Power & Motor Yacht
Lexus teams up with the Marquis-Larson Marine Group on a first-of-its-kind production crossover.
Lexus has teamed up with Marquis-Larson Marine Group with big plans to disrupt the yacht industry.
Auto builders dipping a toe in the yacht industry is nothing new; it’s something we’ve seen for decades. But rarely have we seen an auto manufacturer dive headfirst into this space quite like Lexus has.
Building off the widespread interest garnered by the brand’s 42-foot Lexus Sport Yacht that launched last year, the Toyota-owned automobile juggernaut is once again pairing its design and styling expertise with the Marquis-Larson Marine Group’s boatbuilding knowledge in building the Lexus LY 650.
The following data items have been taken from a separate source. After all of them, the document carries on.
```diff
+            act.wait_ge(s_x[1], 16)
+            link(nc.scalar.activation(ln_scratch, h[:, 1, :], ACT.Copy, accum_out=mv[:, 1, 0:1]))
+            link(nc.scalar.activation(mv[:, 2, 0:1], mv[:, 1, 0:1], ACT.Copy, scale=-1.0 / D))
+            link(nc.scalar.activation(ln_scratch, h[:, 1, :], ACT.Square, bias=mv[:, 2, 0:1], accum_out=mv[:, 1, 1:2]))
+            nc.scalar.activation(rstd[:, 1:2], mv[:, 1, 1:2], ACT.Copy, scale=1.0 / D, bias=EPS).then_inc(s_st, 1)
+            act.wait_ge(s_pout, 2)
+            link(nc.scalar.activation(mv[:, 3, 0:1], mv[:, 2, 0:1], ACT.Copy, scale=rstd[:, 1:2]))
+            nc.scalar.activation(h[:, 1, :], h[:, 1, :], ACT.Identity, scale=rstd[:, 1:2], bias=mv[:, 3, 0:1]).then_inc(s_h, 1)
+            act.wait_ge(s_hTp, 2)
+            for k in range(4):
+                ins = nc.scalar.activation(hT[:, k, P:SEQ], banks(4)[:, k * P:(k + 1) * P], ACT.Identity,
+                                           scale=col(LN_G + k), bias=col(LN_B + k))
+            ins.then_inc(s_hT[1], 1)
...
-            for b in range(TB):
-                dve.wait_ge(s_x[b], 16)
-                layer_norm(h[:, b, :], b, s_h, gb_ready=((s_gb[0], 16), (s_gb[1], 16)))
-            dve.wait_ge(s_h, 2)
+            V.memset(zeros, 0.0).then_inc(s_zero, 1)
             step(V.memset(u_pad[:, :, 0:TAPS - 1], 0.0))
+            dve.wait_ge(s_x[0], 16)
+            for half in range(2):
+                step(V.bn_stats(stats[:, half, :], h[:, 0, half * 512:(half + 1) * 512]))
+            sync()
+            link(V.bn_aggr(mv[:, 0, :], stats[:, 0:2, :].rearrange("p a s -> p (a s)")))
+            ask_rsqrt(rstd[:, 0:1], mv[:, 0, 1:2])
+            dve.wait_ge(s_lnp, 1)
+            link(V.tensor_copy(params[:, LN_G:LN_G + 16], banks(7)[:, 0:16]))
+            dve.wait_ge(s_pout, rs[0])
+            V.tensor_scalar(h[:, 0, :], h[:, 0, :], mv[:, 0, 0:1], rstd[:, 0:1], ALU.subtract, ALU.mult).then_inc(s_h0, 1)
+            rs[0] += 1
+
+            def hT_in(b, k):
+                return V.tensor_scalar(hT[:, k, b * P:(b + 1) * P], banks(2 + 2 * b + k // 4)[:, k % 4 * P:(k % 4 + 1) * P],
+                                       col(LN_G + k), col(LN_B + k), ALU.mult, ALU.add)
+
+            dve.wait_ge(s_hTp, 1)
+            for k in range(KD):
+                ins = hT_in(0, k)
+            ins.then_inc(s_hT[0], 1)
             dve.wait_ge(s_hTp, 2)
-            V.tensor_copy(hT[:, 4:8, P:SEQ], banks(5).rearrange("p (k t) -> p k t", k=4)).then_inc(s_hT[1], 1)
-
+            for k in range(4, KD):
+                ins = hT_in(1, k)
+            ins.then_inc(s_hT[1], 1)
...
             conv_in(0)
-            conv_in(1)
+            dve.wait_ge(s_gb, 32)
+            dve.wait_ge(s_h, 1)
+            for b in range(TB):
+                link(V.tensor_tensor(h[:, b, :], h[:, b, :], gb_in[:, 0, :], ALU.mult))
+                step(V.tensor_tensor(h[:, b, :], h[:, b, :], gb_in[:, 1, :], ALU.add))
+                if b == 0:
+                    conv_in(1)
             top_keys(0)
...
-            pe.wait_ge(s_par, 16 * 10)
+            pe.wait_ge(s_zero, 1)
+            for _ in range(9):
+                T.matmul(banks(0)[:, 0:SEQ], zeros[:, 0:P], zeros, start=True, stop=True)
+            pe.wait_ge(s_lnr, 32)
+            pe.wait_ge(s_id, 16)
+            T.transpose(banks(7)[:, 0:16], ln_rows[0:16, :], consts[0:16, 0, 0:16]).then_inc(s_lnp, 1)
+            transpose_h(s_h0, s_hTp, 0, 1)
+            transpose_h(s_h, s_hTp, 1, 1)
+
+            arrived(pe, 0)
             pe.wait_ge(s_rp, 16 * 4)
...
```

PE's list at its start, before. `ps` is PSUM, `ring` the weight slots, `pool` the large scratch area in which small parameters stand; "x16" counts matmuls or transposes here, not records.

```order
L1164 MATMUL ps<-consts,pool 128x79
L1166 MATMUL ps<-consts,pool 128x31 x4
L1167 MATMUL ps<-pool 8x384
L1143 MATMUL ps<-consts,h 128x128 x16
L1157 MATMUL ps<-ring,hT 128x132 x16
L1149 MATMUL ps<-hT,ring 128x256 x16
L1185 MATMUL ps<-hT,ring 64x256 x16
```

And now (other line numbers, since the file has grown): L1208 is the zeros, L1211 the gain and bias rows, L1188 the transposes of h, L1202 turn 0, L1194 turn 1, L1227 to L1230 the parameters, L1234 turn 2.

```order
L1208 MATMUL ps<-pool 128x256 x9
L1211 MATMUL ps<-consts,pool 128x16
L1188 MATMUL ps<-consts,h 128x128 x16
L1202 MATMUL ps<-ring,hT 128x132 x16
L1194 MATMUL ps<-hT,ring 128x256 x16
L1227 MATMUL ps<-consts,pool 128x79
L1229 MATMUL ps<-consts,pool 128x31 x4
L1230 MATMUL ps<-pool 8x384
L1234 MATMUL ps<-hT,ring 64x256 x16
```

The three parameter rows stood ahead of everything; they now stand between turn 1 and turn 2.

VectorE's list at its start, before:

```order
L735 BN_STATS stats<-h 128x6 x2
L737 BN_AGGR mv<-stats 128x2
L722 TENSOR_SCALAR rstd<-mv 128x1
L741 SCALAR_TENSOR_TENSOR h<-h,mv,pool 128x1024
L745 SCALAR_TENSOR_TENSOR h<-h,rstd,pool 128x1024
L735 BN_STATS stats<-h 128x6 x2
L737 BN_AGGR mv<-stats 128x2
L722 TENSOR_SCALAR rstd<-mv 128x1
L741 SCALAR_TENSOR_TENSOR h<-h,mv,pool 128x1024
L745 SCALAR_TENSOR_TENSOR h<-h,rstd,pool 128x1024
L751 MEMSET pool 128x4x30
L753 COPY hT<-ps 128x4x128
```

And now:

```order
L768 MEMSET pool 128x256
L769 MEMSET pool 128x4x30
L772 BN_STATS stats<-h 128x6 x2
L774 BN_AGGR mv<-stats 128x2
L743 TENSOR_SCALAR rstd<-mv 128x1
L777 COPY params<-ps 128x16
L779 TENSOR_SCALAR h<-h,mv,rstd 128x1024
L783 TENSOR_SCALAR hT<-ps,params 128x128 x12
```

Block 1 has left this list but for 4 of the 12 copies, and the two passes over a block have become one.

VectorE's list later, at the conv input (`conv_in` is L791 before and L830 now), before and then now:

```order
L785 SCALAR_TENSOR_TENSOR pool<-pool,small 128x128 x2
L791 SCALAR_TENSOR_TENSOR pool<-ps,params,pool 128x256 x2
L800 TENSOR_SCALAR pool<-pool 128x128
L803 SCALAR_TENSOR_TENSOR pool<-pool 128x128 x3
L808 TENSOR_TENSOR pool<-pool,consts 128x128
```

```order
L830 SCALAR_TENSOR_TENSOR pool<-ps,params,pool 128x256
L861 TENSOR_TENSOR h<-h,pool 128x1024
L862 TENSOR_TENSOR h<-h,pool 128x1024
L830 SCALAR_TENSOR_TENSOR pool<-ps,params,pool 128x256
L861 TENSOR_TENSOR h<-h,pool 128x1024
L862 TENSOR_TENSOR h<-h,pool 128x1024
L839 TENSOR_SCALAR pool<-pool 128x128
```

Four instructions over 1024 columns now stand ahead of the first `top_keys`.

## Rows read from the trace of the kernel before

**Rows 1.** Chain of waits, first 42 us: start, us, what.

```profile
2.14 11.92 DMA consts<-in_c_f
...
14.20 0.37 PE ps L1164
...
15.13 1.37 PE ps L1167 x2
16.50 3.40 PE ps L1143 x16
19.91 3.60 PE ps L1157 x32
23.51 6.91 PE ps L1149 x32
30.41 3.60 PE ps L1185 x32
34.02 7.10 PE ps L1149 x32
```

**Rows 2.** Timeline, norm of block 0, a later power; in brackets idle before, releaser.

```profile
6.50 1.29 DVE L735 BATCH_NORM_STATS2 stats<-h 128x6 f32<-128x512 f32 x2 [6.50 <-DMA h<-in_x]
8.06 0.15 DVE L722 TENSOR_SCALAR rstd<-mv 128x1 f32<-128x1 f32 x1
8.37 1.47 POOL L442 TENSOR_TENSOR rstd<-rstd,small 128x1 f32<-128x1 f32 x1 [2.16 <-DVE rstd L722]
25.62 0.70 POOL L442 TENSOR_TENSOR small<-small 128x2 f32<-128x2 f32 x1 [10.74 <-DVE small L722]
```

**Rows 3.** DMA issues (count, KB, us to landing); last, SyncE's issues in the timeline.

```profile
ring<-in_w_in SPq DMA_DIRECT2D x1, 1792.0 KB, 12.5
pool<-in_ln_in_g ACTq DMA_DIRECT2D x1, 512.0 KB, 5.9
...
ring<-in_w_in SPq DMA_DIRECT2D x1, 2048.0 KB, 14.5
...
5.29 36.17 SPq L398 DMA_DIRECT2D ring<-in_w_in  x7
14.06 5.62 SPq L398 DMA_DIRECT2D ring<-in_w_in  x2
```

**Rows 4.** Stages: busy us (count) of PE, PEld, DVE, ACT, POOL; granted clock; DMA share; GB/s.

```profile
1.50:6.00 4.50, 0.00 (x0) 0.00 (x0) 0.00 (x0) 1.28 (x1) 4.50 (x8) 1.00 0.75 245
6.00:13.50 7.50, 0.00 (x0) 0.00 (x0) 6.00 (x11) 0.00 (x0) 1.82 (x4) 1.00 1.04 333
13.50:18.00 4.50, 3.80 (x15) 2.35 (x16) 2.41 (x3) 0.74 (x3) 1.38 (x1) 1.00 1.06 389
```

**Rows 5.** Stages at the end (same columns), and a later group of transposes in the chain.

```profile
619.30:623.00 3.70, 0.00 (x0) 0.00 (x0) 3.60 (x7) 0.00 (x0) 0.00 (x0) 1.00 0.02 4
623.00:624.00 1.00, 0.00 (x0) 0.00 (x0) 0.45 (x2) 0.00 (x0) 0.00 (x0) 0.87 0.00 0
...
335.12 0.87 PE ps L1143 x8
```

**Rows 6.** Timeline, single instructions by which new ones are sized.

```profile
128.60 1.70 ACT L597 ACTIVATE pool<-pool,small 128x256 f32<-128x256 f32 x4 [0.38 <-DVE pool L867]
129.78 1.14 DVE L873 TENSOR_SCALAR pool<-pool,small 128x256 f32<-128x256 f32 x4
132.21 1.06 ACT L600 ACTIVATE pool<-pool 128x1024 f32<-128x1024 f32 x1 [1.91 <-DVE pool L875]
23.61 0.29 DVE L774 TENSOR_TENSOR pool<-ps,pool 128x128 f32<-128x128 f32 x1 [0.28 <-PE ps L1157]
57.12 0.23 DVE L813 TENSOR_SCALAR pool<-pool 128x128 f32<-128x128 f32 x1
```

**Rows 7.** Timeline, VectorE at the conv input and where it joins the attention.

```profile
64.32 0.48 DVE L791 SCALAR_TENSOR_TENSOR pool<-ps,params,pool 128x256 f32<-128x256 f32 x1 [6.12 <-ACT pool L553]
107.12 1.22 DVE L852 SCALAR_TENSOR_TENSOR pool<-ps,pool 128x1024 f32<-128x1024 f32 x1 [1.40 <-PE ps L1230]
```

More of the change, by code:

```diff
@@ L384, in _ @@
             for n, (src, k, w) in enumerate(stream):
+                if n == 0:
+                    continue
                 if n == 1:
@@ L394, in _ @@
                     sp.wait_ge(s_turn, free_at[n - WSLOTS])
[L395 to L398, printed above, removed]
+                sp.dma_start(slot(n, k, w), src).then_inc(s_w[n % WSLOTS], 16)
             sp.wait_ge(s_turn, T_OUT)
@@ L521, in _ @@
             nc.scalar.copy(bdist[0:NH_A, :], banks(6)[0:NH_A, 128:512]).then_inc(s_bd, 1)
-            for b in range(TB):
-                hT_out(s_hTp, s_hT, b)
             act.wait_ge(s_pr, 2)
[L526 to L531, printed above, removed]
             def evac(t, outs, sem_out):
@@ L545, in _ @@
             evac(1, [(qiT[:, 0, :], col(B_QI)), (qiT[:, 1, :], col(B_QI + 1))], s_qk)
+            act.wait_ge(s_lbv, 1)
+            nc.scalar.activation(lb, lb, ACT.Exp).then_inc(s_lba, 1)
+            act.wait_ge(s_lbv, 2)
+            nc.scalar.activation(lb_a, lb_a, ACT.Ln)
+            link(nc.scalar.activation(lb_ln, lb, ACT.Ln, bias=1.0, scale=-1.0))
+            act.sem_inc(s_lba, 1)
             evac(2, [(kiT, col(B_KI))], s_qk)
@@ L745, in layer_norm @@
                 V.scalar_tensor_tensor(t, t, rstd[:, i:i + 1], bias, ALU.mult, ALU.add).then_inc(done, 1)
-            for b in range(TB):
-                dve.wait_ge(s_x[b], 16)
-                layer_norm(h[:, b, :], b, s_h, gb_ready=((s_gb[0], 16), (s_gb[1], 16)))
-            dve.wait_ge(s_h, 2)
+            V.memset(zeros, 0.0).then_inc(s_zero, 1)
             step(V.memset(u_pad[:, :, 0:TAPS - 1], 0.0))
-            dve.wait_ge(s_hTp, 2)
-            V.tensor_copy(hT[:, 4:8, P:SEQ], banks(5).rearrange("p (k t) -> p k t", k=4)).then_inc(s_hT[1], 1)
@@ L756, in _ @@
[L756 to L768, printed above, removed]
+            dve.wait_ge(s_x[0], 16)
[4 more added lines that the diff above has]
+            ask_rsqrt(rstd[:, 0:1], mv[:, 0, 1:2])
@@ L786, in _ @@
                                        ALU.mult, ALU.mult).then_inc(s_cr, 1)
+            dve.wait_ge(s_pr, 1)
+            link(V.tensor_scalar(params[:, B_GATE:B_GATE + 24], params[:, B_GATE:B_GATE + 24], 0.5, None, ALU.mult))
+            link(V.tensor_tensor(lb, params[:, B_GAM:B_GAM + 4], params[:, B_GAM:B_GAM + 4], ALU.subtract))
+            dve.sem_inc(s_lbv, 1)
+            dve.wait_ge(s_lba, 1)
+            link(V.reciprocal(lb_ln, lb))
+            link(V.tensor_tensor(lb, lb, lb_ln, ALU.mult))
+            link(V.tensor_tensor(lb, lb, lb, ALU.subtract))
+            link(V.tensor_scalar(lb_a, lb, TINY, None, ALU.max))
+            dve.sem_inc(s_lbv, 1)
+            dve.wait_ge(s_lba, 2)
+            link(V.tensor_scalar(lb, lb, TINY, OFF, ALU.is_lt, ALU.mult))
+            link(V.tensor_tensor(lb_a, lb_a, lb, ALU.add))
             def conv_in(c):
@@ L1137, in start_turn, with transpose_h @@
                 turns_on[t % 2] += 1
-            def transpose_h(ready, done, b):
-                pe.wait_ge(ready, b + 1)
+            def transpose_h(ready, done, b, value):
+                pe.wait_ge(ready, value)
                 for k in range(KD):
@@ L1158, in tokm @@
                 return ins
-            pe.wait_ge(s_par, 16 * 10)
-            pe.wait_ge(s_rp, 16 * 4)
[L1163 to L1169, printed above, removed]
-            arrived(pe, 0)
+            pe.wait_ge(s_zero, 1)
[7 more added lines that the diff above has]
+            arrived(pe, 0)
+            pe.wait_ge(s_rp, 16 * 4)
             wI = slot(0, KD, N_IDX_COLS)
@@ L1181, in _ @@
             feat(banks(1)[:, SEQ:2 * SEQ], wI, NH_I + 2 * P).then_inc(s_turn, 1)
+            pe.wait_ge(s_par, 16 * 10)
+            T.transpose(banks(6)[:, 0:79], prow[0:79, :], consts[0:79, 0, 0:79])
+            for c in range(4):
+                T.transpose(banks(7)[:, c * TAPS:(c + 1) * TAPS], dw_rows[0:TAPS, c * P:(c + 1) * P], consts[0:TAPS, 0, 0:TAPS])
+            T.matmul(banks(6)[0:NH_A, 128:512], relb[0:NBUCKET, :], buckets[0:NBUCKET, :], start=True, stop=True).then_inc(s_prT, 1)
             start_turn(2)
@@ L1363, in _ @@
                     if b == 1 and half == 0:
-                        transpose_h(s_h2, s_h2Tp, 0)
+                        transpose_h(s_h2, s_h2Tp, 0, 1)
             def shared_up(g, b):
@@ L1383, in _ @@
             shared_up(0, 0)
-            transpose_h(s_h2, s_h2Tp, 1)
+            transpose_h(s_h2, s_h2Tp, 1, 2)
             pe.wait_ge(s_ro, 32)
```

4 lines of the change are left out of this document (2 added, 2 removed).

Those familiar with Marquis-Larson’s Carver and Marquis brands may know that the Marquis lineup has been fairly dormant for some time and may wonder if the LY 650 is a rewarmed version. One look through the renderings of the LY 650 and it’s clear that couldn’t be further from the truth. This is an entirely new brand of yacht to fall under the builder’s wide-spanning umbrella.
This isn’t the Toyota company’s first foray into the yacht industry, far from it; the company has an entire marine division dedicated to building Ponam boats for the Japanese market.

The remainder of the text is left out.